**TASK DESCRIPTION**
Nothing in the records may be changed; retype them in full.

**TASK INPUTS**
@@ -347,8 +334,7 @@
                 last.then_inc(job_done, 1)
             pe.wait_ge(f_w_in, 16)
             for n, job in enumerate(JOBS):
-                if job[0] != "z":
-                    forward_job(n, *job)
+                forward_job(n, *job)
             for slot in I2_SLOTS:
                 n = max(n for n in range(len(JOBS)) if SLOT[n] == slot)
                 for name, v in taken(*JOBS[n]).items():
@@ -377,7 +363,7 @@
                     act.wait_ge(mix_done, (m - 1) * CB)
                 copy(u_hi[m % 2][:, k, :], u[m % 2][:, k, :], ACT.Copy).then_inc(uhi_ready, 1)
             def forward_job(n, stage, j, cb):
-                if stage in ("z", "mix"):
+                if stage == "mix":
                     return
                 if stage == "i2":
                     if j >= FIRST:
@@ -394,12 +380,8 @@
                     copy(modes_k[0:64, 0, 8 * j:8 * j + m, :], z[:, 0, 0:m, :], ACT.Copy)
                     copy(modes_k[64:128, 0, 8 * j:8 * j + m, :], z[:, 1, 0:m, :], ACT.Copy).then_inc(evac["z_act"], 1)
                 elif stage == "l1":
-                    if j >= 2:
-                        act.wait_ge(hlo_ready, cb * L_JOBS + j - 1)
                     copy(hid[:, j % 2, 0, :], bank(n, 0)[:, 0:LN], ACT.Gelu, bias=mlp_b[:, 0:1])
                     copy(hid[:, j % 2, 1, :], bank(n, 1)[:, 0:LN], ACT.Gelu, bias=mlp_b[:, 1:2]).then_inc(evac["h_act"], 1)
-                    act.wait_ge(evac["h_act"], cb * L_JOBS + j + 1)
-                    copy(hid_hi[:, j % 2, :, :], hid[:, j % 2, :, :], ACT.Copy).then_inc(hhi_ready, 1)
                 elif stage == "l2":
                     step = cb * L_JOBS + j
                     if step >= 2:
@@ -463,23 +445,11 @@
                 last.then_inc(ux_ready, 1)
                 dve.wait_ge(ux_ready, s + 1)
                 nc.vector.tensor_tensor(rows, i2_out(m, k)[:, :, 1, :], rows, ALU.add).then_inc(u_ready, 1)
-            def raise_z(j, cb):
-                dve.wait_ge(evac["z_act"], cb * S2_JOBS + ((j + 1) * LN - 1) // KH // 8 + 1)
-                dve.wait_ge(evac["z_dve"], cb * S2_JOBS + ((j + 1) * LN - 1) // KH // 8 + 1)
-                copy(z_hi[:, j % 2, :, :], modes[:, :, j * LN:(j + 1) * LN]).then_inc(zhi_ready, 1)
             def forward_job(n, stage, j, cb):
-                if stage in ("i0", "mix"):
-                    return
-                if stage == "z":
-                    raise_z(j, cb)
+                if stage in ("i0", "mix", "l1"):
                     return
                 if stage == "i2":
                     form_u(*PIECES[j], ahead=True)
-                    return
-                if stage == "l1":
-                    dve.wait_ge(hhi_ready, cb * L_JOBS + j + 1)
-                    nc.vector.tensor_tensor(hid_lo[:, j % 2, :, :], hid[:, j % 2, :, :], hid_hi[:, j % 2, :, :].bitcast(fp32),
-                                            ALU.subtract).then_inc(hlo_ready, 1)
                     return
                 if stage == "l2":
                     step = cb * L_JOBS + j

**WRITTEN RESPONSE**
@@ -347,8 +334,7 @@
                 last.then_inc(job_done, 1)
             pe.wait_ge(f_w_in, 16)
             for n, job in enumerate(JOBS):
-                if job[0] != "z":
-                    forward_job(n, *job)
+                forward_job(n, *job)
             for slot in I2_SLOTS:
                 n = max(n for n in range(len(JOBS)) if SLOT[n] == slot)
                 for name, v in taken(*JOBS[n]).items():
@@ -377,7 +363,7 @@
                     act.wait_ge(mix_done, (m - 1) * CB)
                 copy(u_hi[m % 2][:, k, :], u[m % 2][:, k, :], ACT.Copy).then_inc(uhi_ready, 1)
             def forward_job(n, stage, j, cb):
-                if stage in ("z", "mix"):
+                if stage == "mix":
                     return
                 if stage == "i2":
                     if j >= FIRST:
@@ -394,12 +380,8 @@
                     copy(modes_k[0:64, 0, 8 * j:8 * j + m, :], z[:, 0, 0:m, :], ACT.Copy)
                     copy(modes_k[64:128, 0, 8 * j:8 * j + m, :], z[:, 1, 0:m, :], ACT.Copy).then_inc(evac["z_act"], 1)
                 elif stage == "l1":
-                    if j >= 2:
-                        act.wait_ge(hlo_ready, cb * L_JOBS + j - 1)
                     copy(hid[:, j % 2, 0, :], bank(n, 0)[:, 0:LN], ACT.Gelu, bias=mlp_b[:, 0:1])
                     copy(hid[:, j % 2, 1, :], bank(n, 1)[:, 0:LN], ACT.Gelu, bias=mlp_b[:, 1:2]).then_inc(evac["h_act"], 1)
-                    act.wait_ge(evac["h_act"], cb * L_JOBS + j + 1)
-                    copy(hid_hi[:, j % 2, :, :], hid[:, j % 2, :, :], ACT.Copy).then_inc(hhi_ready, 1)
                 elif stage == "l2":
                     step = cb * L_JOBS + j
                     if step >= 2:
@@ -463,23 +445,11 @@
                 last.then_inc(ux_ready, 1)
                 dve.wait_ge(ux_ready, s + 1)
                 nc.vector.tensor_tensor(rows, i2_out(m, k)[:, :, 1, :], rows, ALU.add).then_inc(u_ready, 1)
-            def raise_z(j, cb):
-                dve.wait_ge(evac["z_act"], cb * S2_JOBS + ((j + 1) * LN - 1) // KH // 8 + 1)
-                dve.wait_ge(evac["z_dve"], cb * S2_JOBS + ((j + 1) * LN - 1) // KH // 8 + 1)
-                copy(z_hi[:, j % 2, :, :], modes[:, :, j * LN:(j + 1) * LN]).then_inc(zhi_ready, 1)
             def forward_job(n, stage, j, cb):
-                if stage in ("i0", "mix"):
-                    return
-                if stage == "z":
-                    raise_z(j, cb)
+                if stage in ("i0", "mix", "l1"):
                     return
                 if stage == "i2":
                     form_u(*PIECES[j], ahead=True)
-                    return
-                if stage == "l1":
-                    dve.wait_ge(hhi_ready, cb * L_JOBS + j + 1)
-                    nc.vector.tensor_tensor(hid_lo[:, j % 2, :, :], hid[:, j % 2, :, :], hid_hi[:, j % 2, :, :].bitcast(fp32),
-                                            ALU.subtract).then_inc(hlo_ready, 1)
                     return
                 if stage == "l2":
                     step = cb * L_JOBS + j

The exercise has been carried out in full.